Aber noch viel mehr hat Gott für sein Volk bereit. In der Wüste schenkt er ihm das Gesetz und am Ende der langen Wanderzeit beschenkt er es mit einem Land, in dem Milch und Honig fliessen.
Gott möchte sein Volk aber nicht ohne den Menschen befreien. Er tut es nicht einfach aus heiterem Himmel, nein, Mose wird ganz in die Pflicht genommen: Geh und führe mein Volk aus Ägypten heraus. Natürlich ist Gott allmächtig und er könnte das auch ohne Mose, aber er will den Menschen, sein Geschöpf in sein Handeln am Menschen einbeziehen, er handelt nicht einfach von Oben herab.
So ist es auch bei dem für uns Christen zentralen Heilshandeln Gottes gewesen. Als es darum ging, dass er uns von unserer Gefangenschaft in unseren Sünden und Verstrickungen ins Böse herausführen und erlösen wollte, auch da handelte er nicht von Oben herab an uns. Er selbst machte sich ganz klein und wurde ein Mensch, einer von uns. Davon aber nicht genug. Er bezog von anfang an auch einen Menschen in dieses Vorhaben mit ein: Maria. Morgen feiern wir das Fest der unbefleckten Empfängnis Marias. Der Inhalt des Festes ist, dass Maria von Anfang, seit sie im Schoss von Anna empfangen wurde an nicht in die Schuld und das Böse verstrickt war. Gott hat sie davor verschont.
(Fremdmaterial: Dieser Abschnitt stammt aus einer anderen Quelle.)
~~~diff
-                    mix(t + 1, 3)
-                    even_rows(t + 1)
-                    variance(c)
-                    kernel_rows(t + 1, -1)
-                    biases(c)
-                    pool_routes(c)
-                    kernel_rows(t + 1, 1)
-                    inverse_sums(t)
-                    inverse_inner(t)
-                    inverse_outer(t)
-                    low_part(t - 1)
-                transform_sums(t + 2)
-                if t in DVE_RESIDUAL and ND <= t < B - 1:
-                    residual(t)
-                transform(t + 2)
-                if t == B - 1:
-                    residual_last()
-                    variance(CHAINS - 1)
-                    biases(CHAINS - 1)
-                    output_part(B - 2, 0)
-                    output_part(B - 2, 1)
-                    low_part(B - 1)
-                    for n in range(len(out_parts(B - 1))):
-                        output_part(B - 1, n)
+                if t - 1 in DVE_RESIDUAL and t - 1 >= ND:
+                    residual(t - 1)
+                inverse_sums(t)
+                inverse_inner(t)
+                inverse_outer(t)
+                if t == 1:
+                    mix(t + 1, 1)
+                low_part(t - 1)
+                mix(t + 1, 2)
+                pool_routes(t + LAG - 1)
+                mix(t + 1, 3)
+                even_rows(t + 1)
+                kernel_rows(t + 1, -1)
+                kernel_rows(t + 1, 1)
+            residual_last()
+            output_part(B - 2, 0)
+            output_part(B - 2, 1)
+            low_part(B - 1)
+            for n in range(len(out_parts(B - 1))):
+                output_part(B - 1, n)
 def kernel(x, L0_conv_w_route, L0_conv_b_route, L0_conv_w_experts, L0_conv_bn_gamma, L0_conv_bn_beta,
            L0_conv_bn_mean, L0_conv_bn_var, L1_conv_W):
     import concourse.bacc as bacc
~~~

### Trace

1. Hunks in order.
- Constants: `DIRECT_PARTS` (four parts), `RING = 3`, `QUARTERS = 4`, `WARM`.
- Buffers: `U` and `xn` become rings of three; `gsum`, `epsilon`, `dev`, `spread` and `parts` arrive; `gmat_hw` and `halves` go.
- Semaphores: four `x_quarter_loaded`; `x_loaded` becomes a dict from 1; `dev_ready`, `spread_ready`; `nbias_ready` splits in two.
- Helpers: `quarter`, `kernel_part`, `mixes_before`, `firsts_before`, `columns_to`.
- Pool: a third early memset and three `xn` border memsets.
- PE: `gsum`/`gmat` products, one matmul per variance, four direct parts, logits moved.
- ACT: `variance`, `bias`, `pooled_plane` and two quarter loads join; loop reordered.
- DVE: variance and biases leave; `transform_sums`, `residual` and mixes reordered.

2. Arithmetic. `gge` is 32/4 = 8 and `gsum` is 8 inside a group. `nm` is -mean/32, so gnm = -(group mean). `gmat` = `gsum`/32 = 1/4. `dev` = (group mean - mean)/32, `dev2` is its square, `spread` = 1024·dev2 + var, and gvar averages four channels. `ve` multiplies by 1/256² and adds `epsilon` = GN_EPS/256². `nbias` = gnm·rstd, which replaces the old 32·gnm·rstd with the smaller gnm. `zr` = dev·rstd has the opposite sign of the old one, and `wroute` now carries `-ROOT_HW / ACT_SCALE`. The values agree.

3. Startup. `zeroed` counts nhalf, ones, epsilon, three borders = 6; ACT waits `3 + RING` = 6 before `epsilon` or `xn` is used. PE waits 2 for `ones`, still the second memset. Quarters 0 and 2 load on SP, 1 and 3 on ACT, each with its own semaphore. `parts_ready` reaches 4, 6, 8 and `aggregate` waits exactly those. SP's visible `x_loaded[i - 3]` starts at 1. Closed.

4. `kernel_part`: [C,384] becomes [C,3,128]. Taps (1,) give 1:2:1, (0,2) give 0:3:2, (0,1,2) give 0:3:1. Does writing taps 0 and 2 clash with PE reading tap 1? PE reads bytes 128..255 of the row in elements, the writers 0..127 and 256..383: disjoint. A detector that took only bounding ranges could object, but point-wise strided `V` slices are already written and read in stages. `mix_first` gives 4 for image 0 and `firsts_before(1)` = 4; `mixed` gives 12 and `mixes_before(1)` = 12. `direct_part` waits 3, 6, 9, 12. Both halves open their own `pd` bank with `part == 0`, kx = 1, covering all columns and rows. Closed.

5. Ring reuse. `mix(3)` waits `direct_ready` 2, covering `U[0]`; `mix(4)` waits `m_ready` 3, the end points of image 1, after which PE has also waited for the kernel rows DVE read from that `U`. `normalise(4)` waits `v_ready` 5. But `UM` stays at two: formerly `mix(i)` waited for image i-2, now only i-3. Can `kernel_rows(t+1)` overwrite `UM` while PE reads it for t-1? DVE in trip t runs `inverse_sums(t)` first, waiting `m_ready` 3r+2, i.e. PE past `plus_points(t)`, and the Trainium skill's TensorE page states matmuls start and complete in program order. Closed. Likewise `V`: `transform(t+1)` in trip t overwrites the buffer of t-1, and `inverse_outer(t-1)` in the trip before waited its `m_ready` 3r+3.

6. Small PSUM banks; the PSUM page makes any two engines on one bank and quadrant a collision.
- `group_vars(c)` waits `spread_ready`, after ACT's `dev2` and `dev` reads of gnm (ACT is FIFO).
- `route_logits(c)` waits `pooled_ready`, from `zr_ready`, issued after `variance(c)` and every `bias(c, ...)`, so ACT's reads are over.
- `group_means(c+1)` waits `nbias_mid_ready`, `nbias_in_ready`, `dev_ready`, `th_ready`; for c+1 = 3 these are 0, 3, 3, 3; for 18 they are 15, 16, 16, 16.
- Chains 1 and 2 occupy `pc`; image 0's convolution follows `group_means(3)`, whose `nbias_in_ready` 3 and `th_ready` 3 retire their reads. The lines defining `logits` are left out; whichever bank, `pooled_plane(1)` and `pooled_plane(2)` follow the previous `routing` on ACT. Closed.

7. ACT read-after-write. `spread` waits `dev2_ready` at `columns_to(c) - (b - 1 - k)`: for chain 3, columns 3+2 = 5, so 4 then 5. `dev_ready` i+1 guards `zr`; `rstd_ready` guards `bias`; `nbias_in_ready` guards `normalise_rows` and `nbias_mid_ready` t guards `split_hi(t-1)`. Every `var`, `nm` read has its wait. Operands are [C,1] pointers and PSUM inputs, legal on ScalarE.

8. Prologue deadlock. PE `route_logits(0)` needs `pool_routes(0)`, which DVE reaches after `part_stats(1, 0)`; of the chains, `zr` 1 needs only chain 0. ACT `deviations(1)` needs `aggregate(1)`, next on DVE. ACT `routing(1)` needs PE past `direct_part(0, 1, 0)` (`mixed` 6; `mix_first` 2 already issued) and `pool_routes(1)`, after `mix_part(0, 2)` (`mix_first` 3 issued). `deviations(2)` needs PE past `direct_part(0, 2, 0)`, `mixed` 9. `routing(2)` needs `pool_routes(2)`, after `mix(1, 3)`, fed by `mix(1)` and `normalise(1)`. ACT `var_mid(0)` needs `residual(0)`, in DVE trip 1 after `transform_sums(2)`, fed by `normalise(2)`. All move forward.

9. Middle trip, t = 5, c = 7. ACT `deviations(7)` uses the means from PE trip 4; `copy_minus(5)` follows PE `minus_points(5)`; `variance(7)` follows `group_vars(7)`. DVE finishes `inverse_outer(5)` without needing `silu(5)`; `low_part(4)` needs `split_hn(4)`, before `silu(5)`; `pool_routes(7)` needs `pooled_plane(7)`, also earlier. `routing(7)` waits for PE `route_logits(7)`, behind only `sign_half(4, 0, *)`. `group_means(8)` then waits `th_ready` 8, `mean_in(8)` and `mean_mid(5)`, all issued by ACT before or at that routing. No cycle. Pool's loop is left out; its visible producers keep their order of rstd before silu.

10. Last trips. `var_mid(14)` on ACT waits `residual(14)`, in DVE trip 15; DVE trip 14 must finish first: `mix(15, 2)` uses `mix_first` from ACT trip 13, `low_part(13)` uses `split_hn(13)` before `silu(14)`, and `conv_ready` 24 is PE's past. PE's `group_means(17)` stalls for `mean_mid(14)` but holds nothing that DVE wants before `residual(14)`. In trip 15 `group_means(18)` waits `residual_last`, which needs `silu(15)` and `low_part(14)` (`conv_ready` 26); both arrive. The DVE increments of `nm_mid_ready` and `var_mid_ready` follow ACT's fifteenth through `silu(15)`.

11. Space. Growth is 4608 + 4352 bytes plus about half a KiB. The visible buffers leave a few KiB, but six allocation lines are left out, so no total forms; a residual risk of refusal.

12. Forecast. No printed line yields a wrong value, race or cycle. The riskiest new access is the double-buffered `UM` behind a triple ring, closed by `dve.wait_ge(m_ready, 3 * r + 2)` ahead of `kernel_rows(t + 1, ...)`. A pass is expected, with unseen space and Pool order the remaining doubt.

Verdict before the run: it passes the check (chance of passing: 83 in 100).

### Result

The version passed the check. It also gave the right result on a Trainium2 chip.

Er hat ihr im Voraus das Geschenkt, was er uns durch den Kreuzestod Jesu dann allen geschenkt hat. So hatte Maria die ganze Freiheit, auf Gottes Anruf ihr Ja zu sagen. Das zeigt: Gott nimmt immer wieder Menschen in Pflicht, um sein Erlösungswerk zu vollbringen, aber er gibt ihnen dazu auch die Gnade gibt. So komm, Adonai, komm und befreie uns.